[ExI] labels etc. IQ

spike spike66 at att.net
Wed Mar 15 16:44:47 UTC 2017


 

 

From: extropy-chat [mailto:extropy-chat-bounces at lists.extropy.org] On Behalf Of John Clark
Sent: Wednesday, March 15, 2017 9:26 AM
To: ExI chat list <extropy-chat at lists.extropy.org>
Subject: Re: [ExI] labels etc. IQ

 

On Tue, Mar 14, 2017  Will Steinberg <steinberg.will at gmail.com <mailto:steinberg.will at gmail.com> > wrote:

 

​> ​>…didn't we add the [GOV] tag so we could go to a thread without having to worry whether it would be yet another Trump conversation?

 

​

>…It's odd.

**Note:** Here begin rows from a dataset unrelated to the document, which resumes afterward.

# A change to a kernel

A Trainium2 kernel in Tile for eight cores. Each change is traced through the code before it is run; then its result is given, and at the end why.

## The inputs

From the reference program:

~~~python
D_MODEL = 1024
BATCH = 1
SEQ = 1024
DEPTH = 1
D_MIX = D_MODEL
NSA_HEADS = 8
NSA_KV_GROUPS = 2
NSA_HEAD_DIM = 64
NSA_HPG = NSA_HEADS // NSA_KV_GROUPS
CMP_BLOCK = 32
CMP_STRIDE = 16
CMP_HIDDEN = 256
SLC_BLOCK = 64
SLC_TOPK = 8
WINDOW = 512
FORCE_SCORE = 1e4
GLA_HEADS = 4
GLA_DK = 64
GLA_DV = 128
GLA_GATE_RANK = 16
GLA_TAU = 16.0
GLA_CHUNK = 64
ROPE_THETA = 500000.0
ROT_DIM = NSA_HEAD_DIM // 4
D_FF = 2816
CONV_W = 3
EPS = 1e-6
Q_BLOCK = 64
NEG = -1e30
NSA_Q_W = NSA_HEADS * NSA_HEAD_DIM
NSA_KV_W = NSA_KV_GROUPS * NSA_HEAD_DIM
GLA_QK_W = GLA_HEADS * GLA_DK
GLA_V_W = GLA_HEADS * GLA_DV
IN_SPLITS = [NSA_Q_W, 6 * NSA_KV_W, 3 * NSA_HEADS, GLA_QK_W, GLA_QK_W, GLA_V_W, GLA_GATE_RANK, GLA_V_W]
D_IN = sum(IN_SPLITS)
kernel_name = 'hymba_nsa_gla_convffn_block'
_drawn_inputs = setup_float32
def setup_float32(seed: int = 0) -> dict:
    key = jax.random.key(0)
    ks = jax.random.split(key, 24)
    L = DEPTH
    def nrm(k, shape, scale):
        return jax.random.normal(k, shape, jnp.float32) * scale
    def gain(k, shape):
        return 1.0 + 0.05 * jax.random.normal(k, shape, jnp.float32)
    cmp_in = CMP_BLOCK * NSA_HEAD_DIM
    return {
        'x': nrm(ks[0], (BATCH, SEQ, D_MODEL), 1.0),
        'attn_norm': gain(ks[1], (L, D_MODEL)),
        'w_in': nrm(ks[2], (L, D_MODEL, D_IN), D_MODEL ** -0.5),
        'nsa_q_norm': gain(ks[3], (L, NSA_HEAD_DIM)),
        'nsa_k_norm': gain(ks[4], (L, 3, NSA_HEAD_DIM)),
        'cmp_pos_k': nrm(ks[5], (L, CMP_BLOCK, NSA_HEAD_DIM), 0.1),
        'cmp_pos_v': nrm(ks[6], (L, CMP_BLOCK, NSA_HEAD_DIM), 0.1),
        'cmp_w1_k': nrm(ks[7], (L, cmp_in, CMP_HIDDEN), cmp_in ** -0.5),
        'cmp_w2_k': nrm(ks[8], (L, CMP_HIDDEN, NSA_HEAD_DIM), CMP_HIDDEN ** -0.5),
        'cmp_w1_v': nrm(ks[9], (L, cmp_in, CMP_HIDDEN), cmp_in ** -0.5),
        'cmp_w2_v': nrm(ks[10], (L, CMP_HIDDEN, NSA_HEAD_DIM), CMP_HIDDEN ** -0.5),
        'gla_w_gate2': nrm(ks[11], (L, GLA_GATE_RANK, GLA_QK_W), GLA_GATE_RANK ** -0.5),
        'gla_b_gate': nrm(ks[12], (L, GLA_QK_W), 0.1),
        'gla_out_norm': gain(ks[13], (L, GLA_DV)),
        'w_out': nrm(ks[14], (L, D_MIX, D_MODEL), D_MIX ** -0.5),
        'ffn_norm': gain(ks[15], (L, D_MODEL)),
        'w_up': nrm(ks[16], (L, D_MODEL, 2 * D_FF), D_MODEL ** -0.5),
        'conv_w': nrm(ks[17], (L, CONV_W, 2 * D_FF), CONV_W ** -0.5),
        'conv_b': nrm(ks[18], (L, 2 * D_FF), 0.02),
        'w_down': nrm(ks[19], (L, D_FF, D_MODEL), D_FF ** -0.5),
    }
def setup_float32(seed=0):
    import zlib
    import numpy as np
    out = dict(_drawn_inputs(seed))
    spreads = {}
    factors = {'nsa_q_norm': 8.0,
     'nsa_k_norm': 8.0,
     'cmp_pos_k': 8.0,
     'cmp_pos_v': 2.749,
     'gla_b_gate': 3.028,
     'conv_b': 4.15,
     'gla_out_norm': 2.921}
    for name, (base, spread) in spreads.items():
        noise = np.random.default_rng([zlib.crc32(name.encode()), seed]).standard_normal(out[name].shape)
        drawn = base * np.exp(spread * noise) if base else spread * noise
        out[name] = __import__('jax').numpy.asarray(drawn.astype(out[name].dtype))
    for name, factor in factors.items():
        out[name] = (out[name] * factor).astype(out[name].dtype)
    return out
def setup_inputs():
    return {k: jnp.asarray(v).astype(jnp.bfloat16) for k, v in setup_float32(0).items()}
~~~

I've been on this list continuously for a long time…there was never any hesitation shown about criticizing the sitting president…John K Clark​

 

 

I think we all just beat the life out of the topic in about April and May of 2016.  I don’t see that anyone has managed to beat any life back into it since then.

 

There are topics vaguely related to politics which are of interest to techno-futurists.  Anyone who is paying a modicum of attention can scarcely fail to notice how quickly robots are developing and can easily see their potential in disrupting longstanding traditions and assumptions.  

 

This is a notion I have been toying with recently.  We know that western society has prospered because it is open-minded and adaptable.  We have generally shown that we can gradually dismiss religion, yet get by as a society without it.  We know there are more traditional societies which are struggling with the whole concept of rapid change and are not handling it particularly well.

 

OK sure, we get that.  But what if it keeps accelerating, and we find that western civilization gets to the point where it isn’t adequately coping with change either?  We have some test cases coming in the immediately foreseeable: the driverless cars work.  They will replace millions of low-end jobs.  The mechanical burger-bots work, and are under construction.  Plenty of us will eat there just to watch a machine make our meal; no hostility toward low-end workers at all, just a fascination with the progress of controls engineering (which is perhaps one of the very coolest fields of engineering out there.)  We know that controls tech is rapidly enabling a third field of low-end employment: cleaning.  I haven’t mentioned the harvest-bots because I don’t know much about those and haven’t really followed the progress, but I can vaguely guess where we are now.

 

OK then, regardless of one’s political outlook, one should really ponder: what are the impacts of simultaneously eliminating or reducing two (or more) well-known low-end employers?  There is no point in calling out the names of particular leaders, past, present or future, for they don’t know what to do either, and even if they did, they might not get elected, and even if elected, they might not be able to put their vision to work.